My Journey...

[Philippines] Fort Santiago : After Six Years

Kemampuan seseorang buat baca google maps tidak ditentukan dari keberhasilannya menemukan jarak terdekat, tapi bagaimana dia berhasil menemukan pintu masuk dari lokasi tujuannya.

Saya masih masuk kategori jongkok dalam menggunakan google maps ini karena berasumsi jarak terdekat menuju Fort Santiago adalah melewati jalan raya (yang ada bundarannya) dan bukan lewat Plaza Moriones. Ternyata bagian barat Fort Santiago yang berbatasan dengan jalan raya itu adalah lapangan golf dan yang boleh melintasinya hanya member club golf itu. Petugas lapangan golf itu menyuruh saya balik kanan kembali ke Katedral dan mengambil jalan kecil di depannya, alias lewat Plaza Moriones. Yap, itulah satu-satunya pintu masuk Fort Santiago. *dodol oh dodol. Baru mulai petualangan aja udah nyasar kemana-mana. 😑

Ini lho bundaran yang ada di dalam peta.

Gerbang Intramuros dari arah Katedral Manila

Enam tahun yang lalu saya kesini diantar oleh abang tricycle, so karena diantar dan ditunggu itulah saya merasa keburu-buru. Nggak puas gitu lho. Jadilah kali ini saya bertekad mau puas-puasin di tempat ini, melihat setiap sudutnya dengan santai karena saya punya waktu yang tak terbatas.

Setelah membayar 75 Peso di gerbang, saya tersenyum memandang Plaza Moriones. Ah, berbeda sekali suasananya dengan enam tahun yang lalu. Lebih rapi, lebih manis, dan yang pasti saya lebih santai. Tapi tetap sih, panasnya masih tetap gahar.

“Ikaw ang superstar, ang star ng buhay ko..”

Lagu Superstar yang dinyanyikan oleh Cinderella itu mengiringi langkah saya memasuki Plaza Moriones. Lagu ini sejak berbulan-bulan lalu ada di playlist hape saya karena sebuah kebetulan. Tapi sampai sekarang saya nggak ngerti arti di balik lagu ini. *tapi lagunya enak banget… ♬♫♬

Saya singgah dulu ke tourist information center untuk mendapatkan peta Intramuros. Benarlah dalam enam tahun ini terlihat banyak kemajuan di tempat ini. Peta yang dulu dicetak di atas kertas coklat kini dicetak full colour (tapi saya lebih senang dengan peta versi coklat itu siy), lalu ada buklet-buklet petunjuk tentang objek-objek di Intramuros.


Intramuros artinya kota di dalam tembok. Pada tahun 1571, Miguel Lopez de Legazpi menetapkan Manila sebagai ibukota koloni Spanyol di belahan bumi sebelah timur. Oleh karena itu kota ini dilindungi oleh tembok-tembok setebal 2 hingga 2.5 meter dengan tinggi antara 4 hingga 6.5 meter. Jadi : Manila pada masa itu adalah Intramuros. Area Intramuros ini luasnya 64 hektar dan memiliki tujuh pintu gerbang. Selain berfungsi sebagai pusat pemerintahan, disini juga merupakan pusat Gereja Katolik Filipina.
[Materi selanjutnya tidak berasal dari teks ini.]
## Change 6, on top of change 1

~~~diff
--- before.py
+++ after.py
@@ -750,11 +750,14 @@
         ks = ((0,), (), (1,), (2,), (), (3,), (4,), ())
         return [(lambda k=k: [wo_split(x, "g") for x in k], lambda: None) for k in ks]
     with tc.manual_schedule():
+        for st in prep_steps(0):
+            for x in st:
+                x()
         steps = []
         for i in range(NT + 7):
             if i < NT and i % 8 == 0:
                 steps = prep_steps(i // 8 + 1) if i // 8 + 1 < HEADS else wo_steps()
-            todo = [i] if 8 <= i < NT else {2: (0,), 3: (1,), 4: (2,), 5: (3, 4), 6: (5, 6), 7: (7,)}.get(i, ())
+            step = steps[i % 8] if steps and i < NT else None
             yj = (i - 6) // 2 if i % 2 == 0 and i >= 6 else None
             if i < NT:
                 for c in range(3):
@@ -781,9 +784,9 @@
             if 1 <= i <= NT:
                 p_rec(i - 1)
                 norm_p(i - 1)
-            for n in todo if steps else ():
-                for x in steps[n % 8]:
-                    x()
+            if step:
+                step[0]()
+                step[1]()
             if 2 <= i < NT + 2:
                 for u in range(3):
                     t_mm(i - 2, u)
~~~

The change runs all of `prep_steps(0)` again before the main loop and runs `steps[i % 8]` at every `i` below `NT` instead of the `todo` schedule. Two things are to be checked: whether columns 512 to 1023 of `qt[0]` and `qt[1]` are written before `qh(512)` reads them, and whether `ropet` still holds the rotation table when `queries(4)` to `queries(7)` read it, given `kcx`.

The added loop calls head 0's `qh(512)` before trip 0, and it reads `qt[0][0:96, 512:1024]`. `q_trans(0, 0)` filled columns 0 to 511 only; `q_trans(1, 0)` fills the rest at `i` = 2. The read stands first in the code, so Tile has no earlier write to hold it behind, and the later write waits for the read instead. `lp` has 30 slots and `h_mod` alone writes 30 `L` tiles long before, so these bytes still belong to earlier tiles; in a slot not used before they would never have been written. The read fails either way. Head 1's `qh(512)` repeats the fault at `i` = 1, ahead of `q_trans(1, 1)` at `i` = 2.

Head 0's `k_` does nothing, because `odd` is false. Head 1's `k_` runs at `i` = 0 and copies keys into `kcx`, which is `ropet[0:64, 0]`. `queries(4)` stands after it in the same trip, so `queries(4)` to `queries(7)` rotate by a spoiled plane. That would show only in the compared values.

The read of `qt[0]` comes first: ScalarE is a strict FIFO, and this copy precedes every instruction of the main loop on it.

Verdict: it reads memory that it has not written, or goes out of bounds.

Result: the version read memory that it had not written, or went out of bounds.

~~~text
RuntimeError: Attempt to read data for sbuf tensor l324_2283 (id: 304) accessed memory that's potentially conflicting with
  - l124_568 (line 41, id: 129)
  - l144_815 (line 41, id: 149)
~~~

Sebelum dikuasai oleh Spanyol, area Intramuros yang terletak di tepi Teluk Manila ini adalah suatu area strategis yang ditempati oleh suku Tagalog dan Kapampangan dan menjadi pusat perdagangan dengan para pedagang dari China, Indonesia, dan India. Sebelum tahun 1485 M, kawasan ini adalah bagian dari Kerajaan Majapahit namun kemudian diinvasi oleh Kerajaan Brunei dan dijadikan semacam negara bagian dengan Rajah Sulayman sebagai pemimpinnya. Raja ini kemudian membangun benteng kayu yang letaknya di lokasi Fort Santiago saat ini.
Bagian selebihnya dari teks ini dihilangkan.